Problem
The user needs insights into why the system did what it did.
Solution
Provide an explanation that enables the user to infer a connection between user behaviors and the system’s decision(s). Often used together with G11-E: Map user behaviors to system outputs.
Use when
- The system’s decision can be (partially) explained by input attributes. If system decisions depend on both input attributes and user behaviors, consider combining with G11-E: Map user behaviors to system outputs.
- It’s desirable for the system to be transparent and to enable the user to understand which attributes the system uses to decide its output.
- The user doesn’t understand why the system took a specific action.
- The user wants to understand the system’s logic.
- Policy or regulations require the system to make an explanation available.
How
Collaborate with an AI/ML practitioner to collect information about which input attributes informed the system:
- Identify which input attributes, as well as interactions between attributes, the system uses to determine its decisions.
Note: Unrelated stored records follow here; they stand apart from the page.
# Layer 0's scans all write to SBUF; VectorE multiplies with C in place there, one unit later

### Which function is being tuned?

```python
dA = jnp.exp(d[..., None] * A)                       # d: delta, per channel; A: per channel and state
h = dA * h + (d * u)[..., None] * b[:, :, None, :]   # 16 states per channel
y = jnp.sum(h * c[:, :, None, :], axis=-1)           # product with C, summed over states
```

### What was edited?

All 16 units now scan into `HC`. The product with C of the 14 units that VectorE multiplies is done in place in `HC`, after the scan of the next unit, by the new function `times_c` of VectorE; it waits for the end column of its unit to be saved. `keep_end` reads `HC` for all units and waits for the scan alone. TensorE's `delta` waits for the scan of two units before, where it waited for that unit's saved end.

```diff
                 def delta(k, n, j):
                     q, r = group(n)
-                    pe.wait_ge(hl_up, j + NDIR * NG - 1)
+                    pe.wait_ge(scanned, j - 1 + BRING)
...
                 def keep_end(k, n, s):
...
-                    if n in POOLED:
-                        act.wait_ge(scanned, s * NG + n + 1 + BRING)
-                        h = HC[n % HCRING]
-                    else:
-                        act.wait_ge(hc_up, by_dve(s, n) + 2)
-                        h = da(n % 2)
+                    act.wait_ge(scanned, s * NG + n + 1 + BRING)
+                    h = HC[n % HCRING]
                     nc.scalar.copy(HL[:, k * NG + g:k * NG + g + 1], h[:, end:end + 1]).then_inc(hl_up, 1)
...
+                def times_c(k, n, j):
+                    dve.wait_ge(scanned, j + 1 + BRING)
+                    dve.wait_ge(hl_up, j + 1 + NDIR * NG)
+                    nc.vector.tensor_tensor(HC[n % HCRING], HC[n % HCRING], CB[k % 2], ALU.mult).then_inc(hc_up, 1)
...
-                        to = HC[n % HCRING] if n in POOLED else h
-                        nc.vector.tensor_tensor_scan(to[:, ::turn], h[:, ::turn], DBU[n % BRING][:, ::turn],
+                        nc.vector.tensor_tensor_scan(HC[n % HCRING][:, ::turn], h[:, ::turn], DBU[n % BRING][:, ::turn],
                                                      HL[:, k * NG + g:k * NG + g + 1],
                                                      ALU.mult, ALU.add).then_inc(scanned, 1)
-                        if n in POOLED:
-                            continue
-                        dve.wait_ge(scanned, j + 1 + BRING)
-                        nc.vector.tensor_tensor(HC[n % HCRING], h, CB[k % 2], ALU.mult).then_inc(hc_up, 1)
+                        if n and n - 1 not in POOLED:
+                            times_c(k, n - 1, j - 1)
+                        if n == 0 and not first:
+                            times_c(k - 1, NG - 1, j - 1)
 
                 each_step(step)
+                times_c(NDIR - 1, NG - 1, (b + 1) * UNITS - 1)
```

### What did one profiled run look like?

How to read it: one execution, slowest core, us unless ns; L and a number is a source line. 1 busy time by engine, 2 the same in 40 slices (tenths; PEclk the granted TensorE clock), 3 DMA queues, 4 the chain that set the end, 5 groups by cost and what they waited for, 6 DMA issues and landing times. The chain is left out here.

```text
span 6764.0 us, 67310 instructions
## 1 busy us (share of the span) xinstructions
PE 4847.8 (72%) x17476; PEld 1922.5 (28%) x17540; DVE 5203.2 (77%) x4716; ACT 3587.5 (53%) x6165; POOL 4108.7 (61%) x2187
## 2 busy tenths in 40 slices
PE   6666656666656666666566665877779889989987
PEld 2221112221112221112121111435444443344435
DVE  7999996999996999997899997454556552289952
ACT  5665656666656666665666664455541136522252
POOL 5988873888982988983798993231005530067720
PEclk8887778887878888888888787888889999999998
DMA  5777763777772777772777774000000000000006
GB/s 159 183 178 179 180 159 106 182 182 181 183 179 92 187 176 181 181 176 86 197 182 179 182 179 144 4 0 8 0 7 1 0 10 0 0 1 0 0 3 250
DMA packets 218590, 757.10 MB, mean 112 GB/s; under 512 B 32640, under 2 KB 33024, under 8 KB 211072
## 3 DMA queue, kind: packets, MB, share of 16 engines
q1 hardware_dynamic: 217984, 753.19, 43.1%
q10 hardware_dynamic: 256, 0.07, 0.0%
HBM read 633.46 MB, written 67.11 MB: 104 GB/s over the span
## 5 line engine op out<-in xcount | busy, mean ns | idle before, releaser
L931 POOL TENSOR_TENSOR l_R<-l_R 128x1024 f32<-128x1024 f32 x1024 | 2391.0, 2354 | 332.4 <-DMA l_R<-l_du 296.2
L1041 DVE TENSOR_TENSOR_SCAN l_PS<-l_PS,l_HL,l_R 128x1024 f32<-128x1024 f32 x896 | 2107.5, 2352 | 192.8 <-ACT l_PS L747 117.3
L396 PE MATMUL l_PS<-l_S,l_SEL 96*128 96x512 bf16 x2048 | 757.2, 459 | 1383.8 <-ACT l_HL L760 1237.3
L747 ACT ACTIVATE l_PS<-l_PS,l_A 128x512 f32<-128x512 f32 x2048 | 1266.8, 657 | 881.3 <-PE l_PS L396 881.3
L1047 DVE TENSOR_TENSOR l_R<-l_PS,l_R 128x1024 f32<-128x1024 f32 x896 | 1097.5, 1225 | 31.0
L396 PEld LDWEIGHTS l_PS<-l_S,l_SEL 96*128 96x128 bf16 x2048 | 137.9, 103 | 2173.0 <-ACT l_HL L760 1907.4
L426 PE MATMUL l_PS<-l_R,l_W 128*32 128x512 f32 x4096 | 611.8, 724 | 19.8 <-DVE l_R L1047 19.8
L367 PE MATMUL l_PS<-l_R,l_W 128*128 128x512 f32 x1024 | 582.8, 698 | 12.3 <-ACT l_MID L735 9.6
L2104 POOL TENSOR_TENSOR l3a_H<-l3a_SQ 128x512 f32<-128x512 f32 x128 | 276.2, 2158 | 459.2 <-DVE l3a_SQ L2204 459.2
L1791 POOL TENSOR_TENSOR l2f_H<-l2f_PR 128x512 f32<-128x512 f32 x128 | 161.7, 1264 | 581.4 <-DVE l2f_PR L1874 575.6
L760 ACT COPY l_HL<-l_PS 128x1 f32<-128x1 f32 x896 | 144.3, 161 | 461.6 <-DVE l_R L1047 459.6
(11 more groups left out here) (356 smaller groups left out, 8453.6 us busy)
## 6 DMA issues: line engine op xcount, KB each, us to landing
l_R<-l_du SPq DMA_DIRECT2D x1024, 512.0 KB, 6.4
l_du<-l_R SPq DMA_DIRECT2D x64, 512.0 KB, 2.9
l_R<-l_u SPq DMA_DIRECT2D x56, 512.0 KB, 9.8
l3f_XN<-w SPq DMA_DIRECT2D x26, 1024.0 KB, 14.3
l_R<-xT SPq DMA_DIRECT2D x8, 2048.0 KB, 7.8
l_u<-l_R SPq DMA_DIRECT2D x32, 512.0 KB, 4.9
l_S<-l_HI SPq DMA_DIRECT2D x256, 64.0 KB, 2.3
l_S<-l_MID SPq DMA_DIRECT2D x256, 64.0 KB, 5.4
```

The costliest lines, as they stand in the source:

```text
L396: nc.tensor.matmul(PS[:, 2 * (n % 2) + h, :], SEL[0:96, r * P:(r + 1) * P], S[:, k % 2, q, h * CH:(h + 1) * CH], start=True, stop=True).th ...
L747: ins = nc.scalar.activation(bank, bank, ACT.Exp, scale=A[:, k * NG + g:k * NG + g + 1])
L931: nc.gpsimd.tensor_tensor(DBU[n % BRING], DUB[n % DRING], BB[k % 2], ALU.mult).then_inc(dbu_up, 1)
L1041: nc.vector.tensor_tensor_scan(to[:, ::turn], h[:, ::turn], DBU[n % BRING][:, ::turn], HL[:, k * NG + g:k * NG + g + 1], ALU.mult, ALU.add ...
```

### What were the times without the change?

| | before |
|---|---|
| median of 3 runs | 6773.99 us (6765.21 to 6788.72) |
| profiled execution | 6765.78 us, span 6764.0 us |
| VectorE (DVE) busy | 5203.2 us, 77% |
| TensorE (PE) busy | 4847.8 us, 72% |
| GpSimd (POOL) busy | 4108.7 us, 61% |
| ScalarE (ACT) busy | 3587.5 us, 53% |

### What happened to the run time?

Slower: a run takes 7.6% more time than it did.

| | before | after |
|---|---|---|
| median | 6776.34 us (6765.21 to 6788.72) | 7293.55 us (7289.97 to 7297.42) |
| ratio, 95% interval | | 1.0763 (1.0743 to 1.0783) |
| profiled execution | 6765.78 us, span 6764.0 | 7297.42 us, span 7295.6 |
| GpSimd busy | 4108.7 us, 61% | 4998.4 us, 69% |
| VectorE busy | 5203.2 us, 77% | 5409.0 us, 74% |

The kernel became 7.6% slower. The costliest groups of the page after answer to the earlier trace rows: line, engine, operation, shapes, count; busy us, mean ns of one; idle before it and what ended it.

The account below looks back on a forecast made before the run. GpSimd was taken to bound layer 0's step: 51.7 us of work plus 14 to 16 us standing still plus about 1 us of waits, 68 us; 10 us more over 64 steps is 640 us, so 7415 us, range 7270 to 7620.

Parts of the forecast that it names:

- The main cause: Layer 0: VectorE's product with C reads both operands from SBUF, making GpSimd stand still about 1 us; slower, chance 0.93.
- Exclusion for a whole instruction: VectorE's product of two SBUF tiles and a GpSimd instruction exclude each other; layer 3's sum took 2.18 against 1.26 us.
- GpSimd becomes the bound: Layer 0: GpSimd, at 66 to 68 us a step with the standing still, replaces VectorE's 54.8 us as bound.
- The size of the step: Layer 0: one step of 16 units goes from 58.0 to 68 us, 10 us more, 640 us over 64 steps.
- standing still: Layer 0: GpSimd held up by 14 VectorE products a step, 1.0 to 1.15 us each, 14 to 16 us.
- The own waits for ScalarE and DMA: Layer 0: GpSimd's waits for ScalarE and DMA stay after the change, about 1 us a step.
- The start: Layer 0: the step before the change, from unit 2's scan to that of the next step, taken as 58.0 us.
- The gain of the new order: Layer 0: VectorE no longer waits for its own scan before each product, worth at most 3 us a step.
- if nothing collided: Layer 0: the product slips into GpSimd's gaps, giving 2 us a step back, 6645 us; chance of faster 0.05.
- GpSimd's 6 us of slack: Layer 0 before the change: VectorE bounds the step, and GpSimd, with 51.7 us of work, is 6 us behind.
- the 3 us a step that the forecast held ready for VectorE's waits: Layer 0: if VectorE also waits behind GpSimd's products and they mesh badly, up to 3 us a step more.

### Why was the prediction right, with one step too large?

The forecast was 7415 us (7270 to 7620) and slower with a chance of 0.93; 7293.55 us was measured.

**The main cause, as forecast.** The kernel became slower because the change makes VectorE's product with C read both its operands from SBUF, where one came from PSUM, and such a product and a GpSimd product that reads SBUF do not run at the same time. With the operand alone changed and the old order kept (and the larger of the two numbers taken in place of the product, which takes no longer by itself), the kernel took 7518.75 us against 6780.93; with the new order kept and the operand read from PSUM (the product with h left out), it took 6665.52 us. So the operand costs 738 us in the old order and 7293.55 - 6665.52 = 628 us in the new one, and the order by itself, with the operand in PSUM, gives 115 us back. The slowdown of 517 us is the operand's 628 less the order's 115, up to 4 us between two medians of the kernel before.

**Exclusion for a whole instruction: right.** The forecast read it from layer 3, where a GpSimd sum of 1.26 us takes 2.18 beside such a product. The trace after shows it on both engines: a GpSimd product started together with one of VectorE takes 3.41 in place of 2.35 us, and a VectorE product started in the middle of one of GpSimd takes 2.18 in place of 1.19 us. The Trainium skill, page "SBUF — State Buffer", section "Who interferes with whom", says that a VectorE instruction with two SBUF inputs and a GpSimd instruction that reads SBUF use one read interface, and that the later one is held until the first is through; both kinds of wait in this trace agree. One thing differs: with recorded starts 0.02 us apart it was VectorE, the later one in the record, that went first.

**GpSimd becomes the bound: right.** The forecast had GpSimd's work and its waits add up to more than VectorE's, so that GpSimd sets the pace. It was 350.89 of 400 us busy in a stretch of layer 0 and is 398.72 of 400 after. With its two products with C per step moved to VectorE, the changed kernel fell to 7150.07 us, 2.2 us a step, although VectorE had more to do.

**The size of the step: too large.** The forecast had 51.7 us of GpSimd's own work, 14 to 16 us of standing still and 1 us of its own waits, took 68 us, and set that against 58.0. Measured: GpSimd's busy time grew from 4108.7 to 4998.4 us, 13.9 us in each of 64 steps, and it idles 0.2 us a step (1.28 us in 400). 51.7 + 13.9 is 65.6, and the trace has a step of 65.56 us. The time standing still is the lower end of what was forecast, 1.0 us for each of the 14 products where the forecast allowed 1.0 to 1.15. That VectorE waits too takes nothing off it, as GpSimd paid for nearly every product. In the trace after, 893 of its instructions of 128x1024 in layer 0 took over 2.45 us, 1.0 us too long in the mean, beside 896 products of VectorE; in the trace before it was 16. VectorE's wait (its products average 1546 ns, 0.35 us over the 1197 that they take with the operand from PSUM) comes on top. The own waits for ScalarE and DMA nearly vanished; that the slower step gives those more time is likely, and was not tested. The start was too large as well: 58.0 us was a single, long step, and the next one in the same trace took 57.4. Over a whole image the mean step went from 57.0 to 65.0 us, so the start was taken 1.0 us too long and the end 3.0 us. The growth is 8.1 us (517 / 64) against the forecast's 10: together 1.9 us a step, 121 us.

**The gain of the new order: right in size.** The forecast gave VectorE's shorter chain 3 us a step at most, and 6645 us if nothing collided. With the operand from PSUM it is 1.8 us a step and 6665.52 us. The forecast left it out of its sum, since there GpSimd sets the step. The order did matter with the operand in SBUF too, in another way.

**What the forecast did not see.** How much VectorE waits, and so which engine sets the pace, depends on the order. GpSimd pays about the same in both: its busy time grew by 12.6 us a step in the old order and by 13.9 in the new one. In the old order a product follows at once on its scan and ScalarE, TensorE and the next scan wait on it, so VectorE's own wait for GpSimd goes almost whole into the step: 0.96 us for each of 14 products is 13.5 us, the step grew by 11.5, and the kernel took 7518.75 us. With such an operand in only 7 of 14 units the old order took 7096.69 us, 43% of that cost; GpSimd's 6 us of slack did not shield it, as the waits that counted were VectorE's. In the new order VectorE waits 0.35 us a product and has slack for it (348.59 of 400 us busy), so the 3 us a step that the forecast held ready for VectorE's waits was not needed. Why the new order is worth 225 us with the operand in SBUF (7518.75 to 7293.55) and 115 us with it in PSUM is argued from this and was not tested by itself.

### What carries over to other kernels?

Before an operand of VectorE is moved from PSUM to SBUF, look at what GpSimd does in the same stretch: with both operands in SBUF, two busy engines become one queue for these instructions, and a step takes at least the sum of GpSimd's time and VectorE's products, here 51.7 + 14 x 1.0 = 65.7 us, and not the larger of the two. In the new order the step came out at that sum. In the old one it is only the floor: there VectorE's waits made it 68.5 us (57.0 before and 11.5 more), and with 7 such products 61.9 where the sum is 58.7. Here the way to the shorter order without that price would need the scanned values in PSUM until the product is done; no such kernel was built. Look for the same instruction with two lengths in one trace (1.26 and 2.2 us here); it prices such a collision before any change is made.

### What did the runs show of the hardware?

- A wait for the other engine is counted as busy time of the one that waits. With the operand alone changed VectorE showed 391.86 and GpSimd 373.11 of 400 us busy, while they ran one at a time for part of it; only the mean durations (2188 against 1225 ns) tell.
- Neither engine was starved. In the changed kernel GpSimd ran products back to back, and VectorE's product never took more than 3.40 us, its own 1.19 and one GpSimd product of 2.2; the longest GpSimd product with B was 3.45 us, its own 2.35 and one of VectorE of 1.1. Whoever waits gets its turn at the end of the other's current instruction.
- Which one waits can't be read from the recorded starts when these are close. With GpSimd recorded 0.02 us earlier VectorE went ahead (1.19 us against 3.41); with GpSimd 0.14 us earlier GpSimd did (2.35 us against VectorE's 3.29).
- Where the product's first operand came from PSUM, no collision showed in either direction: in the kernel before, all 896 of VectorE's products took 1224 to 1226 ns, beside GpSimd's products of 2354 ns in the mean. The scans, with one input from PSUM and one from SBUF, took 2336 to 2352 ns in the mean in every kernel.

- Retrieve the most important attributes for the system’s output.
The explanation might cover a specific system decision (see G11-A: Local explanations) or general system behavior (see G11-B: Global explanations).
The explanation might include, for each displayed attribute, information about its importance in the system’s decision making.
The content of local explanations can also include a set of attributes most influential to the system’s output
The content of global explanations can also include types of attributes the system uses to determine its decisions.
User benefits
- Enables the user to understand how the system connects input attributes to decisions.
- Gives the user insights into the system’s reasoning.
- Enhances user trust because of system transparency.
Common pitfalls
- It’s unclear why the important inputs are important.
- General summaries of attributes are too vague.
- It’s difficult for the user to infer the connection between system inputs and system outputs.
- It’s difficult for the user to interpret the meaning of an attribute’s importance.
- The reasoning behind the system’s decision is invalid, even though the decision itself is relevant to the user.
- Too much information in an explanation can be overwhelming to the user.